The hands of the clock kept turning backward, and I see galley slaves tugging at the oars, and conjecture that the mariner's compass is no longer known, for the boats stand close to the shore. We must be back to the time of the Phoenicians, several hundred years before the birth of Christ.

I now believe that the earth is flat, and that if I walk too far in one direction I shall fall into the abyss and never return. We all live in tents, like gypsies, and the people around are dark-skinned and their beast of burden is the camel; goats feed on the hills, palms wave near by, although I am sure I did not see them a moment ago.

"Master, do not fear; I will lead you back over the old trail," came the reassuring voice of my friend.

Before me like a dream rises Babylon, for seventeen centuries the Rome of the Asiatic world; and I see the barbarian hordes come down like wolves, sweeping away and breaking the great Hittite power.

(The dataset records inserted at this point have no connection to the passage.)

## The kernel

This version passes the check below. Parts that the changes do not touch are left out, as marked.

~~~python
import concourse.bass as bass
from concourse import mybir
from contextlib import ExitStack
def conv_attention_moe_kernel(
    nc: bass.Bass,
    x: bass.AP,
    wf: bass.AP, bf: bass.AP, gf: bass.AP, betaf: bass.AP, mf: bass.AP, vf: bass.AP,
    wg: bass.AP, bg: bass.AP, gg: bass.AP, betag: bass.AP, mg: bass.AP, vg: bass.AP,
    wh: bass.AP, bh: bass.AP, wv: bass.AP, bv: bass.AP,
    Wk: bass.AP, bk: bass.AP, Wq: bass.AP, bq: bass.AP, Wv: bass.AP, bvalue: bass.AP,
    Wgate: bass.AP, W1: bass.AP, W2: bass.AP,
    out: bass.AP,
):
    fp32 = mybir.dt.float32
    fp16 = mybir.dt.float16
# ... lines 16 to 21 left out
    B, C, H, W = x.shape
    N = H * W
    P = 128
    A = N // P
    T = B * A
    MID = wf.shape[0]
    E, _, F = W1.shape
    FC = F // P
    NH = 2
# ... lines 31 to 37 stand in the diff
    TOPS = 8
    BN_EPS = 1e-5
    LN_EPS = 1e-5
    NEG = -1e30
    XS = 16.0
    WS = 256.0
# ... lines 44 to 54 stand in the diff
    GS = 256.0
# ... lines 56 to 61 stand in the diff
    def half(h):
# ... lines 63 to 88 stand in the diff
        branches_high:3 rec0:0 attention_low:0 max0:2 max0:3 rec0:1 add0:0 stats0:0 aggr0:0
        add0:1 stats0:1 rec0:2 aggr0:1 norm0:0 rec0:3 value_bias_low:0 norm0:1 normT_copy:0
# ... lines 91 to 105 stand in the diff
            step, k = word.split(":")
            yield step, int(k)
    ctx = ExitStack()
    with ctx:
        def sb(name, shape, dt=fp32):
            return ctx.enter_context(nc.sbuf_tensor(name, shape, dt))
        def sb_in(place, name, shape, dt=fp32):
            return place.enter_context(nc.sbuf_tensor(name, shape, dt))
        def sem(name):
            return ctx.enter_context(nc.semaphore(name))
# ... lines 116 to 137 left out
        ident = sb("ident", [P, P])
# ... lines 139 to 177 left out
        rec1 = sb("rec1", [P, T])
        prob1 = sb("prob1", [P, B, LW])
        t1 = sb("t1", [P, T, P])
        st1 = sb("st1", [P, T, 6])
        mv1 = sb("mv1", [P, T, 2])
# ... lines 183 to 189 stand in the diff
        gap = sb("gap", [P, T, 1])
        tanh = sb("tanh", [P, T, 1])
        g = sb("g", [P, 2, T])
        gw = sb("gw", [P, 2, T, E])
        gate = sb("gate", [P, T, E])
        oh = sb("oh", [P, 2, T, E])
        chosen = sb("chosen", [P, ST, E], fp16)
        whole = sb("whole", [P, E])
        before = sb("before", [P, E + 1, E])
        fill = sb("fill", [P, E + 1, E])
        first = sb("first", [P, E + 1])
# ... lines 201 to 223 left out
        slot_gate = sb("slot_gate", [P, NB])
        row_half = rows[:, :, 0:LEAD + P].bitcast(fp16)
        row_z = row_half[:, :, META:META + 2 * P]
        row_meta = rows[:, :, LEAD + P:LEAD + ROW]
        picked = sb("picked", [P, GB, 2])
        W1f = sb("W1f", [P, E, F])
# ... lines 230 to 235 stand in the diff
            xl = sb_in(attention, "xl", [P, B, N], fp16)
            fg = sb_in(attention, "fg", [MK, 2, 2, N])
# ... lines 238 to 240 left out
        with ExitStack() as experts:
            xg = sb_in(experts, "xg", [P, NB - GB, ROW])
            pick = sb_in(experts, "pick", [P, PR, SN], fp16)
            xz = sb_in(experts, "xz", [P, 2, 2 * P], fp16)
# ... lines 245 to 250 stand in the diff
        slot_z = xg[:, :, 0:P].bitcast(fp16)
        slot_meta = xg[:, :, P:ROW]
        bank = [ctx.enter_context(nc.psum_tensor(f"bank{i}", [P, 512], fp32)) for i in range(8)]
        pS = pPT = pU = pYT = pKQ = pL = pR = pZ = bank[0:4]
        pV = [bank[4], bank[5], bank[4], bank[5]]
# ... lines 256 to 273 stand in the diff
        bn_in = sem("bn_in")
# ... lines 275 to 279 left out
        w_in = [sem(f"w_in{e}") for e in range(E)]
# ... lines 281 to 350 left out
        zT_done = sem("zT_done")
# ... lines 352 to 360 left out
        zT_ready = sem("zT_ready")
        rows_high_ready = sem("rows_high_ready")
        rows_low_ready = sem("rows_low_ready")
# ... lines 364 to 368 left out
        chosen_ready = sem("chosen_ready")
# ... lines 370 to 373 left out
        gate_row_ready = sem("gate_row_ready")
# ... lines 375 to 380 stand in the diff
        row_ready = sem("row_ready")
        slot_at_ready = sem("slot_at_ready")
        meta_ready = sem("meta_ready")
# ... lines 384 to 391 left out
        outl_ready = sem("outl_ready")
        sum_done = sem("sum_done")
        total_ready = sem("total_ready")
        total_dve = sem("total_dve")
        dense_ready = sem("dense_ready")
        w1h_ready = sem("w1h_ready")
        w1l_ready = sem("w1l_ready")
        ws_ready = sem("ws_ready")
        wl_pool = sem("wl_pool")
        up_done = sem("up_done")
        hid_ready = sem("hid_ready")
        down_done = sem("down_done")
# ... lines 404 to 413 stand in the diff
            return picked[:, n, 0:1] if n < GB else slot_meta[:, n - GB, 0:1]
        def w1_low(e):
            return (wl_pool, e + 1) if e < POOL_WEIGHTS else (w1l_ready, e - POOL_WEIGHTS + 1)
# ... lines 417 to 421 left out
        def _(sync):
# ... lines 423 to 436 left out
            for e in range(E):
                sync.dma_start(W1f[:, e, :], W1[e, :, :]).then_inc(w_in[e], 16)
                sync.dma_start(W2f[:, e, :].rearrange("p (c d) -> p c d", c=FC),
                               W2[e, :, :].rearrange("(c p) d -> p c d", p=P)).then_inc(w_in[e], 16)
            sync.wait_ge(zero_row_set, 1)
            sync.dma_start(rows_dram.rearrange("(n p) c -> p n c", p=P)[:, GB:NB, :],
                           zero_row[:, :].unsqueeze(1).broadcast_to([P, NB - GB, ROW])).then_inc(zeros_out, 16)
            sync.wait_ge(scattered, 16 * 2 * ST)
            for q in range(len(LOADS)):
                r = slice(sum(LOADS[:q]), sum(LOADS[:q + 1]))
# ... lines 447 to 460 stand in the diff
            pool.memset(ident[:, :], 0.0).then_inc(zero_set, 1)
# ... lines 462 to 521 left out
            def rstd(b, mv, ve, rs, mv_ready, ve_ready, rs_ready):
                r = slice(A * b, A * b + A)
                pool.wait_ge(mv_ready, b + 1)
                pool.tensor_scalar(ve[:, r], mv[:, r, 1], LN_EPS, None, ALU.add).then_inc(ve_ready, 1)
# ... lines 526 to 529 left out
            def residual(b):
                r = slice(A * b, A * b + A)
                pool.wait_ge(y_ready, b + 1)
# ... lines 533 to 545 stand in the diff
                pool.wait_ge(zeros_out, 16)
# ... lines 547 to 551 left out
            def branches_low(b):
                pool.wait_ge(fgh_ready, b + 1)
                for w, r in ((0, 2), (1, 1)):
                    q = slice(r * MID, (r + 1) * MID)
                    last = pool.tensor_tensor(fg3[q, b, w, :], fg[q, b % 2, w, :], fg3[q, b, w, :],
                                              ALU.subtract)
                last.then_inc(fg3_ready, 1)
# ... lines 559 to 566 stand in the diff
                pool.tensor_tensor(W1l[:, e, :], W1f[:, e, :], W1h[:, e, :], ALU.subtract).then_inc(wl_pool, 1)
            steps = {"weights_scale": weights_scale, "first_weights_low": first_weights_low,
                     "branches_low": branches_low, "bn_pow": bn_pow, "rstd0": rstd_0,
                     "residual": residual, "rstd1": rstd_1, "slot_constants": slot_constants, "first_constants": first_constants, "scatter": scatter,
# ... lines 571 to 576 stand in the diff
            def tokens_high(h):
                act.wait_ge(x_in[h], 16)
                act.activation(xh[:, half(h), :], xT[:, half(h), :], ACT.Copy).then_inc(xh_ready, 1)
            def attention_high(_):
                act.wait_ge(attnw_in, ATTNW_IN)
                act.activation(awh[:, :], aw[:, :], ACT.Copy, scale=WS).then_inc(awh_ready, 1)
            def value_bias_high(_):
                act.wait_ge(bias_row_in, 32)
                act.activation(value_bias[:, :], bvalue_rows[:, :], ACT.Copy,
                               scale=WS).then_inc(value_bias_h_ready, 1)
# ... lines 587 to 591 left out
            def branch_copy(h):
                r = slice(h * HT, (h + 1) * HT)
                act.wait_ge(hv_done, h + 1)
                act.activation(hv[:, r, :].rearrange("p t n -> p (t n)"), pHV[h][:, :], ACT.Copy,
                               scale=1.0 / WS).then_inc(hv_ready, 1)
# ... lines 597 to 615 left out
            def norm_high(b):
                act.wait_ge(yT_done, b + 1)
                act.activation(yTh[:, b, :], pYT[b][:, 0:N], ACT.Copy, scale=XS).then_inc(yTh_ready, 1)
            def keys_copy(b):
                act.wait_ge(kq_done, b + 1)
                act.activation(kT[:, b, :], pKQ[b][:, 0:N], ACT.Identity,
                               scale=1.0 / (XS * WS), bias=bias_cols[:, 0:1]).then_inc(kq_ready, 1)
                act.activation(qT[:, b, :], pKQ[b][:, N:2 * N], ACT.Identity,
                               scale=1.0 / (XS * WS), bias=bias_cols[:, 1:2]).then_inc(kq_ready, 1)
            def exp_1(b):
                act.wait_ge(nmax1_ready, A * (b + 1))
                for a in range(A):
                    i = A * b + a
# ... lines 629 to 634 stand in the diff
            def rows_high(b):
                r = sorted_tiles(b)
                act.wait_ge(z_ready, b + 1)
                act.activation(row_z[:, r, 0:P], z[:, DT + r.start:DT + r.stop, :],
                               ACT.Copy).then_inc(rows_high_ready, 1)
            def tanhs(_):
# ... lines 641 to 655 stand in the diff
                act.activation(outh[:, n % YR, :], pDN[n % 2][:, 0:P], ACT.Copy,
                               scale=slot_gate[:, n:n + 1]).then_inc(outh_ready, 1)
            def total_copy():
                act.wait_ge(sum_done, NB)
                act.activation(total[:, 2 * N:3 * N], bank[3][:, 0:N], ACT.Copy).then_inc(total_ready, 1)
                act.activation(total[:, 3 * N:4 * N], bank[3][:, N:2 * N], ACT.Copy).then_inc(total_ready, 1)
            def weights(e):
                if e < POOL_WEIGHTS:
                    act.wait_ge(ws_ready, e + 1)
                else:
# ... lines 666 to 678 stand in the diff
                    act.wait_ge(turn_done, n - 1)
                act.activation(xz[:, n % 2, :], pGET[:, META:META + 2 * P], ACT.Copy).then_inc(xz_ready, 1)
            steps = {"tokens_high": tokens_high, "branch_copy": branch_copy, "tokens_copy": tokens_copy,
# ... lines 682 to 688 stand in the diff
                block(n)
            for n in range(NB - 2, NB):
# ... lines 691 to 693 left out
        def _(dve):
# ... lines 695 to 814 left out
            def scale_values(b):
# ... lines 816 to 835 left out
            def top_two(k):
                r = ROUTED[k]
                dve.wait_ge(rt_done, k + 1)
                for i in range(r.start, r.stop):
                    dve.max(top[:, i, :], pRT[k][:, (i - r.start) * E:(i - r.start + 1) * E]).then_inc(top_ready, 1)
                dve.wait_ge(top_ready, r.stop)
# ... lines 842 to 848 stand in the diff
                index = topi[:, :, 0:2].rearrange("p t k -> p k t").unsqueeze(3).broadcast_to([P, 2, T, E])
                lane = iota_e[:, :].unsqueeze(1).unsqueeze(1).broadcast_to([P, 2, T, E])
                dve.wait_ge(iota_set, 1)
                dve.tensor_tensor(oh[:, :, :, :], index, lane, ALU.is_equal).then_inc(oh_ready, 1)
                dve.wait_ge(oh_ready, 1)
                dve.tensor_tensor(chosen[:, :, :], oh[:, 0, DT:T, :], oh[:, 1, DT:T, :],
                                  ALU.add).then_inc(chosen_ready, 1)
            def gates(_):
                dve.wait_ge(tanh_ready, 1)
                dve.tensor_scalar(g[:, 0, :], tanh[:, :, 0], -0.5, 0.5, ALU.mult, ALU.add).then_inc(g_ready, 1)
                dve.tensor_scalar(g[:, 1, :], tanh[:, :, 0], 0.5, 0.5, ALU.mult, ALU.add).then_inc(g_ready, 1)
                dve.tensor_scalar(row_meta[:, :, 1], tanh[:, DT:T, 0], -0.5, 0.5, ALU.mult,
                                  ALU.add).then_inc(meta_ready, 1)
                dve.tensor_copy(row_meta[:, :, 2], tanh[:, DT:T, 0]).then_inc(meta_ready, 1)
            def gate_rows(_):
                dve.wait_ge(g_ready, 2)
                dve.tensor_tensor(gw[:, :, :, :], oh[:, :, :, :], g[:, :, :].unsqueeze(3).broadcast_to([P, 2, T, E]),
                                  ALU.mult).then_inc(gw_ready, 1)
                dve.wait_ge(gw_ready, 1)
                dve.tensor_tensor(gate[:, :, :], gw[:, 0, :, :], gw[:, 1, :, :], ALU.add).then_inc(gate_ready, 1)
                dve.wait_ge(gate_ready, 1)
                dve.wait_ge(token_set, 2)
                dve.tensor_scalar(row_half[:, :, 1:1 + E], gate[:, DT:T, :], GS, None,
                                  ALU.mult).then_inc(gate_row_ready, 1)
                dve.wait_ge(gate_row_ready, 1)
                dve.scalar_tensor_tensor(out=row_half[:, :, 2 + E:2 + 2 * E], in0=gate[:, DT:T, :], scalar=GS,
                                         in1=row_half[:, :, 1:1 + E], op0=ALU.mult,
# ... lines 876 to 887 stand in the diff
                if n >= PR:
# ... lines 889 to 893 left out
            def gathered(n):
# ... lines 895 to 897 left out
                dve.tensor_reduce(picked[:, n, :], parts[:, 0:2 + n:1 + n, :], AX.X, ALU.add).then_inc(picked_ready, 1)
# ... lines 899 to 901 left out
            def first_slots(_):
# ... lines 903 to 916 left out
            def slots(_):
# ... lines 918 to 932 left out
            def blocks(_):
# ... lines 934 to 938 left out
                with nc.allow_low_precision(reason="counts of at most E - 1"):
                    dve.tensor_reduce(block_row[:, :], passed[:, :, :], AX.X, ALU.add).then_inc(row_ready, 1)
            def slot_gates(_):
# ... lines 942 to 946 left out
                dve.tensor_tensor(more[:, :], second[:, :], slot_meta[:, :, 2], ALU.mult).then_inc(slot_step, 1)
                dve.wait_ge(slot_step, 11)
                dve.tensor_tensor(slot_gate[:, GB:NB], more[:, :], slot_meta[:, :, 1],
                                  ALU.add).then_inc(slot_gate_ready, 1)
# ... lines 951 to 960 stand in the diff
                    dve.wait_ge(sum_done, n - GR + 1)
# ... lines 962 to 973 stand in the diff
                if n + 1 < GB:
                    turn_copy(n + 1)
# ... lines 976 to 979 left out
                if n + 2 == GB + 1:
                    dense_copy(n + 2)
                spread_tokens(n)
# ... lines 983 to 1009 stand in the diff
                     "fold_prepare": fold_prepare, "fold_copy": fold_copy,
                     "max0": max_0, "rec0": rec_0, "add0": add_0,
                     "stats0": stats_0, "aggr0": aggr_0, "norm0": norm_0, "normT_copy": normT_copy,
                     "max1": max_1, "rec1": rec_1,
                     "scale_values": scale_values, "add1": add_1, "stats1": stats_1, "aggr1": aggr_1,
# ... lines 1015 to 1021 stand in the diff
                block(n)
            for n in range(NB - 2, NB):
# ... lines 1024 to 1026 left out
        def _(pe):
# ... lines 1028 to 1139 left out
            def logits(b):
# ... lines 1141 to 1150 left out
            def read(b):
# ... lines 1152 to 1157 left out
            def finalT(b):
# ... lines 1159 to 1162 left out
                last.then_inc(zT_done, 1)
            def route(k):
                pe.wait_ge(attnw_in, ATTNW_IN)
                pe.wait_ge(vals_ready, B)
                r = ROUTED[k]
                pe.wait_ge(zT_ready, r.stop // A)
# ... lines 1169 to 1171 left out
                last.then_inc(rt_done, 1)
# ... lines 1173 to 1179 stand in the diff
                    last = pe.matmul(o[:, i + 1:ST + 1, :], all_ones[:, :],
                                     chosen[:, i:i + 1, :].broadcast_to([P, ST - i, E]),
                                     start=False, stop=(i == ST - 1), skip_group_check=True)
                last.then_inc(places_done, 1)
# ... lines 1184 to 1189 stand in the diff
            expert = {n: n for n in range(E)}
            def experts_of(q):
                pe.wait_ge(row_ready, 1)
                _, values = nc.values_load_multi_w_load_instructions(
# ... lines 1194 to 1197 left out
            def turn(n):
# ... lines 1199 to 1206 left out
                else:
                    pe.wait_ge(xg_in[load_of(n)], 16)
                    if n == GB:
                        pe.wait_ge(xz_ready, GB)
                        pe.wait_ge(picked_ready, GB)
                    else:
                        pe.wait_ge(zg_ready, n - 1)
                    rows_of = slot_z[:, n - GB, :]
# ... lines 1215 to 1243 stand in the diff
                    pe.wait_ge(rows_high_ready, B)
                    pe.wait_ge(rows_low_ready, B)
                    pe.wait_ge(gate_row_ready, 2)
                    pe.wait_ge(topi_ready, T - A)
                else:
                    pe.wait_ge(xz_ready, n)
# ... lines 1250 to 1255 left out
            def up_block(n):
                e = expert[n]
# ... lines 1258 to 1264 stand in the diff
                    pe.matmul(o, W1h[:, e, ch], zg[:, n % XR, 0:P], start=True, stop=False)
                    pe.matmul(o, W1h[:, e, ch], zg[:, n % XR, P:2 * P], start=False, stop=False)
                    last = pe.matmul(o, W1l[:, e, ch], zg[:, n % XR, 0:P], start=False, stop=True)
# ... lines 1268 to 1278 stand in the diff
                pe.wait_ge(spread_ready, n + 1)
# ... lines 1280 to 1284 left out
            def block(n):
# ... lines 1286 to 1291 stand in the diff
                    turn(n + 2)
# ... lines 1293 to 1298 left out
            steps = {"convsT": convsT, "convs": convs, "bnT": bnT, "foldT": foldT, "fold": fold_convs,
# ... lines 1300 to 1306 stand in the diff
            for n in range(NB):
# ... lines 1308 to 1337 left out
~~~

The dog leads on, here and there strikes a blind trail, but comes back; and before us is Assyria which, after a few moments of grandeur, vanishes in the common wreck, and with it pass those wonderful city builders from the Karan Valley, in Persia.

We see glimpses of their gods and temples, now lying in ruins around us; and the lonely owl hoots at the midnight moon.

We catch dissolving views of the Semitic invasions, in the midnight of time, from the Upper Euphrates; of Sargon, mightiest monarch of his day, a veritable King Charlemagne, as told in the library of old Nabondius.

Look again. The dog slowly leads along the blind trail. Nippur, the Holy City, passes like a dream; now it is a seaport, but in our later day a crumbling ruin, deep under the soil, and at least 125 miles inland. Such are the almighty changes of time.